Das Spitzenquartett um Biden, Sanders, Buttigieg und Warren kämpfen um die Delegiertenstimmen. Dabei liegen sie alle in den Prognosen weniger als 5% auseinander, was je nach Umfrage innerhalb der Fehlertoleranz liegt. Biden und Sanders liegen fast gleichauf bei 20-21%, dahinter folgt Pete Buttigieg mit ca. 18,5% und Elizabeth Warren kommt auf 16%.
In den letzten Tagen hatte es erstmals Spannungen zwischen Bernie Sanders und Elizabeth Warren gegeben, die mögliche Äußerung Sanders, eine Frau könnte 2020 nicht gegen Donald Trump gewinnen, schlug hohe Wellen. Daher standen diese beiden heute besonders im Fokus. Daneben ist auch von Bedeutung gewesen, wie sich Pete Buttigieg nach zuletzt wieder abfallenden Zustimmungswerten präsentierte. Amy Klobuchar musste eine herausragende Debattennacht abliefern, um nochmal einen Last Minute Push für den Iowa Caucus zu erhalten. Bleibt Klobuchar am 03.02.2020 deutlich unter 10% könnte das schon ihr Aus bedeuten. Eine Teilnahme am New Hampshire Primary ist keineswegs gewiss. Es könnte also ihr letzter großer Wahlkampfauftritt im TV für diese Vorwahlen gewesen sein.

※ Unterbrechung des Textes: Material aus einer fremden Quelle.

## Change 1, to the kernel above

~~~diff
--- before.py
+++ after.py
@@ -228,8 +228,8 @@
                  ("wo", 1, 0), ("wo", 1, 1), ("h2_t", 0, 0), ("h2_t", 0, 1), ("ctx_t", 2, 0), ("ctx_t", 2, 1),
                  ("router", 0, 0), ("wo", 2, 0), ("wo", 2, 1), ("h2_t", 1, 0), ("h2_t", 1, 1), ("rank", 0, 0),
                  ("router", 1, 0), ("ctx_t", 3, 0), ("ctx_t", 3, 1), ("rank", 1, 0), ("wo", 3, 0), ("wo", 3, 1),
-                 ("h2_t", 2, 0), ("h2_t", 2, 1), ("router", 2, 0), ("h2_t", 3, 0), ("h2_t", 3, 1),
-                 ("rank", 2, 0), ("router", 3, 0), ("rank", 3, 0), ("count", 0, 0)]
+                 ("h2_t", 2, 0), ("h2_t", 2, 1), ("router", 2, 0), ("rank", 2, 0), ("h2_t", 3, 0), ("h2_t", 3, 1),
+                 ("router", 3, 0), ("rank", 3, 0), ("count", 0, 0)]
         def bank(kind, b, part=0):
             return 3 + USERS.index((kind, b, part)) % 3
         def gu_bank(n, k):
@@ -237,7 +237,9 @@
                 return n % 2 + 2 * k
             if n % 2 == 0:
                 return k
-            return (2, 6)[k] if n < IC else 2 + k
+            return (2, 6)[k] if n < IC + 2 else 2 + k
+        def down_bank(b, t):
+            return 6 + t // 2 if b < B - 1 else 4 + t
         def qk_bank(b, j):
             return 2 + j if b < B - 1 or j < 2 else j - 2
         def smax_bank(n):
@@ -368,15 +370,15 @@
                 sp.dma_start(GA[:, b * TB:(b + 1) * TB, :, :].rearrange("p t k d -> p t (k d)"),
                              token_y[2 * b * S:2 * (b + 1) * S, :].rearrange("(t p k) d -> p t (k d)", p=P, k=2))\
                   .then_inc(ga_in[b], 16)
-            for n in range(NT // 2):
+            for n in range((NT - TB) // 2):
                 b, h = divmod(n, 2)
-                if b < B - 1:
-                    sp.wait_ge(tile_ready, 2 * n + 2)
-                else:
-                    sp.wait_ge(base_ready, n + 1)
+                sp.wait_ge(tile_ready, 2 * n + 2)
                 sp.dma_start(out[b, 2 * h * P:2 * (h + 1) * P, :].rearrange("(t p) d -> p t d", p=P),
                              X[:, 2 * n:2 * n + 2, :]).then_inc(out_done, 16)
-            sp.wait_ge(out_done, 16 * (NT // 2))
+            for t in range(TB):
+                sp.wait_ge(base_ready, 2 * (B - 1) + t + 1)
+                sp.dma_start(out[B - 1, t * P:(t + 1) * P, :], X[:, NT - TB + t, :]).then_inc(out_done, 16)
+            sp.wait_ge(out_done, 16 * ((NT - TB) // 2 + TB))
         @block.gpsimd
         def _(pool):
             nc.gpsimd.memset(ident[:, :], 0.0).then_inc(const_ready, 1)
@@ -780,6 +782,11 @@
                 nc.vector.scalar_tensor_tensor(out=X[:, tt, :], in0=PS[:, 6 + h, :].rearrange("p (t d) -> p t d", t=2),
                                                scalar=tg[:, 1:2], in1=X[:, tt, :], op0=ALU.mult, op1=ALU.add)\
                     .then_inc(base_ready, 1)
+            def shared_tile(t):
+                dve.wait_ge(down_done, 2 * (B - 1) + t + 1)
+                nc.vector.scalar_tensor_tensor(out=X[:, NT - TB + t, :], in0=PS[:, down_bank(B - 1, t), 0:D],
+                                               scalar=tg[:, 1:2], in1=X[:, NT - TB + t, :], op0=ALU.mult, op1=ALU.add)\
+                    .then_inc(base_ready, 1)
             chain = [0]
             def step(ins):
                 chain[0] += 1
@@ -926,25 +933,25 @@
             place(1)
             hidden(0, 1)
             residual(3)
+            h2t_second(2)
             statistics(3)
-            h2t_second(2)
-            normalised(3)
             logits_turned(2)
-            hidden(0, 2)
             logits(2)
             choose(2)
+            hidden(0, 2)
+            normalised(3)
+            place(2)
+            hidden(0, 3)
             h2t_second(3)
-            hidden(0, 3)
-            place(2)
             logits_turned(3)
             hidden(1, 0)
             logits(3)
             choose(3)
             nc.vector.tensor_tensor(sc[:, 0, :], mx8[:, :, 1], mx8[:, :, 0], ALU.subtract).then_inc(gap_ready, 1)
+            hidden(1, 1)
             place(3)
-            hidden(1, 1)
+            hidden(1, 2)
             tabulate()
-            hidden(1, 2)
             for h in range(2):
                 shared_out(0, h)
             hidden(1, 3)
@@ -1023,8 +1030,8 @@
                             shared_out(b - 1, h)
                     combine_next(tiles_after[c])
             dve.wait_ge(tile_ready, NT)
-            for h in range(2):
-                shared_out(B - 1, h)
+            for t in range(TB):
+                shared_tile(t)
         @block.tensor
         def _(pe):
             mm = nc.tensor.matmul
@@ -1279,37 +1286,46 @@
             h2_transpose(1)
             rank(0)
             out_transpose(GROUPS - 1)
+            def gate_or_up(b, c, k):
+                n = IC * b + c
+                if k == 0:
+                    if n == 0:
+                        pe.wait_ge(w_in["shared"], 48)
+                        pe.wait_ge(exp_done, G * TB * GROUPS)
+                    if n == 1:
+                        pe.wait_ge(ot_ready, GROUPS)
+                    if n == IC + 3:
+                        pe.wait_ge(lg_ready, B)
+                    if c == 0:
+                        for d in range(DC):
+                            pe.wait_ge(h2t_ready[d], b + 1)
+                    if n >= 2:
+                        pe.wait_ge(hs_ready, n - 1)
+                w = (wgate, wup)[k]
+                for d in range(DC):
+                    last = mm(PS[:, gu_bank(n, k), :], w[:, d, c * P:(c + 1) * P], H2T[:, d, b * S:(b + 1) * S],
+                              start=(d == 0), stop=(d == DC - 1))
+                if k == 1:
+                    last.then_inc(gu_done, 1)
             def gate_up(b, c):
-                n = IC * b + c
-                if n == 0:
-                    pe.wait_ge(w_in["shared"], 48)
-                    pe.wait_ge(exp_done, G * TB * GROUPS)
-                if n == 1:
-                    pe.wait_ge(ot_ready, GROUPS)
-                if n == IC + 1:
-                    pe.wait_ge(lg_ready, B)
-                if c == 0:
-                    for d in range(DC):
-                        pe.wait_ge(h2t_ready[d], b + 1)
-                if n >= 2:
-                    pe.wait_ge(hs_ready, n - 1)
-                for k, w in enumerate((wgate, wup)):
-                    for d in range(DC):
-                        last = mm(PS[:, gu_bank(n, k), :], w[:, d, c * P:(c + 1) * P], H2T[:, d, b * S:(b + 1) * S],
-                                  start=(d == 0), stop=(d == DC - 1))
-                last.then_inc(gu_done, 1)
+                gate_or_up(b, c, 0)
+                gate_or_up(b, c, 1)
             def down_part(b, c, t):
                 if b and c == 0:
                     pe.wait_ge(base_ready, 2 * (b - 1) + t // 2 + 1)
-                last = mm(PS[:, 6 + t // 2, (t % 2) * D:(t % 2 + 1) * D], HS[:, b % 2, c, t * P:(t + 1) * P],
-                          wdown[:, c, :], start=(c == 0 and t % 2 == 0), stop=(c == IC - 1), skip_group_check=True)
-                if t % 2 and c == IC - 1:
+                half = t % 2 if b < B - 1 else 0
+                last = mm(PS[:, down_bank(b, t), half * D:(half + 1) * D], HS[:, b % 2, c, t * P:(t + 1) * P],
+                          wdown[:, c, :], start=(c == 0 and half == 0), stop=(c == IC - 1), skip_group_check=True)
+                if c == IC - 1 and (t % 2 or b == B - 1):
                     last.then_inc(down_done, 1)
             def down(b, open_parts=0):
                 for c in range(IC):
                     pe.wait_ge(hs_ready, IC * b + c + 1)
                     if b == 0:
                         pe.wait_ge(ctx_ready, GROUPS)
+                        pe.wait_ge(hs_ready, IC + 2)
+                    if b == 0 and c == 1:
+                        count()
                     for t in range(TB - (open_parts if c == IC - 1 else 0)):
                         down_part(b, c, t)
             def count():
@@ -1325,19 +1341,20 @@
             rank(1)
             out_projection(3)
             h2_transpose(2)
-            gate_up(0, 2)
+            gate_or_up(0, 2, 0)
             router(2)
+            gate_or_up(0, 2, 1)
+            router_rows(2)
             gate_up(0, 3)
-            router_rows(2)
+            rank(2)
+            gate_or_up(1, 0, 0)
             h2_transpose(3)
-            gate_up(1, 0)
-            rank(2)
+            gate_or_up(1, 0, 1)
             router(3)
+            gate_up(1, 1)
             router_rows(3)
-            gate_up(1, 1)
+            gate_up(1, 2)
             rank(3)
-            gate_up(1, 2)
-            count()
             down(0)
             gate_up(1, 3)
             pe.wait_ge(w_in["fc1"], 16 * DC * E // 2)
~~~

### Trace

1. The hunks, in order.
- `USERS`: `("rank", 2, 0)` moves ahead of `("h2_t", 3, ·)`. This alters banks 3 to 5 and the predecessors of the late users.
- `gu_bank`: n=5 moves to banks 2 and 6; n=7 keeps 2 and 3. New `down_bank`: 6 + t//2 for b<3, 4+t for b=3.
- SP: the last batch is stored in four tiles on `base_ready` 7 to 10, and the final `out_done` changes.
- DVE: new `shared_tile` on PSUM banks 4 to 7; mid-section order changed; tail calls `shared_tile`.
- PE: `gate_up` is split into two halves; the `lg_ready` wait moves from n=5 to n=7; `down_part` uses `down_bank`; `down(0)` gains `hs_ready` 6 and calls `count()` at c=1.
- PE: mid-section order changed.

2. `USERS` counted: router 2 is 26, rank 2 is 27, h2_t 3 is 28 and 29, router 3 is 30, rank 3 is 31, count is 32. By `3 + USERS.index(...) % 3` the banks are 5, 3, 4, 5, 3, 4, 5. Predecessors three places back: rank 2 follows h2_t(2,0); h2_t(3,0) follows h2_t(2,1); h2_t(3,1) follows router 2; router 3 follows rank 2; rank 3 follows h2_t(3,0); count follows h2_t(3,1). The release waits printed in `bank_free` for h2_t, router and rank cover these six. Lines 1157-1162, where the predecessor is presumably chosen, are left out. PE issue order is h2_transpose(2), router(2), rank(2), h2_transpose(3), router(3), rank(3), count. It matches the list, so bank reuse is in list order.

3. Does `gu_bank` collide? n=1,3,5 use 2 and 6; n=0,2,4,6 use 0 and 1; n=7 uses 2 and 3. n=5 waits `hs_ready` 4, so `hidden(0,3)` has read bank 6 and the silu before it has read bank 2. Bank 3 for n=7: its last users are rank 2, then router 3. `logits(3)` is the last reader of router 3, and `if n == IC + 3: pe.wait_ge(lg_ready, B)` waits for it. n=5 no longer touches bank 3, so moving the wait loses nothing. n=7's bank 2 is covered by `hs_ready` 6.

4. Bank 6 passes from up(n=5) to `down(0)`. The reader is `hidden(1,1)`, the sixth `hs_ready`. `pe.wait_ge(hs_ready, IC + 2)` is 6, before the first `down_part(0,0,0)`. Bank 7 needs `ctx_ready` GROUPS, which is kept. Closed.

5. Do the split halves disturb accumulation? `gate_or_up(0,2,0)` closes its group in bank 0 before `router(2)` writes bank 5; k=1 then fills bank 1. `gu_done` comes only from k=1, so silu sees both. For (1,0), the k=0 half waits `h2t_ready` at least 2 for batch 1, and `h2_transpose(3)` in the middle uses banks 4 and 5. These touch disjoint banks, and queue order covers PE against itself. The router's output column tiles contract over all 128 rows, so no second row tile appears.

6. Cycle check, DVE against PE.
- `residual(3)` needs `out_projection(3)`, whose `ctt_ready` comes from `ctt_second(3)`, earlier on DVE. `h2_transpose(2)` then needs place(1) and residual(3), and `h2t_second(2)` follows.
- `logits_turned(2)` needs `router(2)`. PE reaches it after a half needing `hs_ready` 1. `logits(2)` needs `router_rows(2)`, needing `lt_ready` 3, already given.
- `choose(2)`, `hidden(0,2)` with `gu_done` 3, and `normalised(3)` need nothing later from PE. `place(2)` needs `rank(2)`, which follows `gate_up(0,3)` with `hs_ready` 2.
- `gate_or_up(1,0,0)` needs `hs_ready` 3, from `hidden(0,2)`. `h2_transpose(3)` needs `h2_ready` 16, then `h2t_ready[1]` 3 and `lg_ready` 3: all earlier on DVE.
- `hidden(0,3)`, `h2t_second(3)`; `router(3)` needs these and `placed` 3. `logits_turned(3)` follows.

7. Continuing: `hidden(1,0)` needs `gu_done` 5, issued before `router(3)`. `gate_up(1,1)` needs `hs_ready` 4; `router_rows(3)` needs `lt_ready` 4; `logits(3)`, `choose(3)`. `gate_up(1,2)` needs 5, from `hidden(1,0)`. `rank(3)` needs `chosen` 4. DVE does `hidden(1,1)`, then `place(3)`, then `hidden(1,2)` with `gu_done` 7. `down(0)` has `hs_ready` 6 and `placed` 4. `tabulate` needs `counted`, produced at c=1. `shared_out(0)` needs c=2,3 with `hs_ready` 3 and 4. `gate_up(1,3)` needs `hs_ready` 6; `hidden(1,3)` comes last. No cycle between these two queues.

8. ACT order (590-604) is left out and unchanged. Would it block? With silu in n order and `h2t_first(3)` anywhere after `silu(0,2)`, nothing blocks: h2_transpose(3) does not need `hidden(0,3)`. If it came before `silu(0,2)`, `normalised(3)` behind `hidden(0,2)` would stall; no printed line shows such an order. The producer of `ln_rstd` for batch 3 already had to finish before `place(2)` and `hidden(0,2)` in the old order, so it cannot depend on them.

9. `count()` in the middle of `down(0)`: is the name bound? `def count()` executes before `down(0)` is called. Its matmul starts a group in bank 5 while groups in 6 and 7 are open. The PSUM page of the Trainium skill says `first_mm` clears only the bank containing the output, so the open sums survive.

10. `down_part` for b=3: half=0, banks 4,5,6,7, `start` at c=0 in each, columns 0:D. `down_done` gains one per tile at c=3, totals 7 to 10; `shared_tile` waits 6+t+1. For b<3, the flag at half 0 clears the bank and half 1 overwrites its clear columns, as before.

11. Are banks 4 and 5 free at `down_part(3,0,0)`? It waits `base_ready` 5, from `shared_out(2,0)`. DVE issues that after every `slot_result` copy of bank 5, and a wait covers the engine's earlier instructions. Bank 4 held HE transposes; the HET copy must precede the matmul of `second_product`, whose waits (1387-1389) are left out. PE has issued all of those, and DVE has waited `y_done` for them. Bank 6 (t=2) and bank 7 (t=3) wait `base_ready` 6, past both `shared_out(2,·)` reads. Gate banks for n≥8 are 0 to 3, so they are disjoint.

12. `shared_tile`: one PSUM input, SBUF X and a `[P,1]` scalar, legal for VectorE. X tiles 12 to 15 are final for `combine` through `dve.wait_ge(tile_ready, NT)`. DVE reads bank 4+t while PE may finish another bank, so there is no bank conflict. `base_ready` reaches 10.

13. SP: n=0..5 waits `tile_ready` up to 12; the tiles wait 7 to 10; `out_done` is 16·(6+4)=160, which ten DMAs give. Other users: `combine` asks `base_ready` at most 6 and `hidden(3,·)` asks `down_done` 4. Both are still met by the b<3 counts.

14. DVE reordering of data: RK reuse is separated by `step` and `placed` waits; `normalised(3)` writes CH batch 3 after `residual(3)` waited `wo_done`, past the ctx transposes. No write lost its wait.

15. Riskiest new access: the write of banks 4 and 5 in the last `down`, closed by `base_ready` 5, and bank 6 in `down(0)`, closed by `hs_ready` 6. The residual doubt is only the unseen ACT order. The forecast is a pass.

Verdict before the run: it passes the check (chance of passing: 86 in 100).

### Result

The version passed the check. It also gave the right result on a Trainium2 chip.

Klobuchar nutzt Ihre (vorerst) letzte Chance
Amy Klobuchar kämpft und liefert immer bessere Wahlkampfauftritte ab - so auch in der vergangenen Nacht. Die Senatorin aus Minnesota ist ganz sicher eine Gewinnerin der TV-Debatte gewesen. Bei dieser Bewertung muss ihre Ausgangslage betrachtet werden. Klobuchar gilt als moderate Kandidatin. Inhaltlich konkurriert sie mit Joe Biden und Pete Buttigieg um eine ähnliche Wählerschaft (betrachtet man nur die Debattenteilnehmer der letzten Nacht). In diesem Vergleich musste sie bestehen und das tat sie. Gerade mit ihren differenzierten und immer wieder knappen aber dennoch begründeten Beiträgen gelang es ihr, jene Wählerinnen und Wähler anzusprechen, die vor einem eher linken und plakativen Bernie Sanders zurückschrecken.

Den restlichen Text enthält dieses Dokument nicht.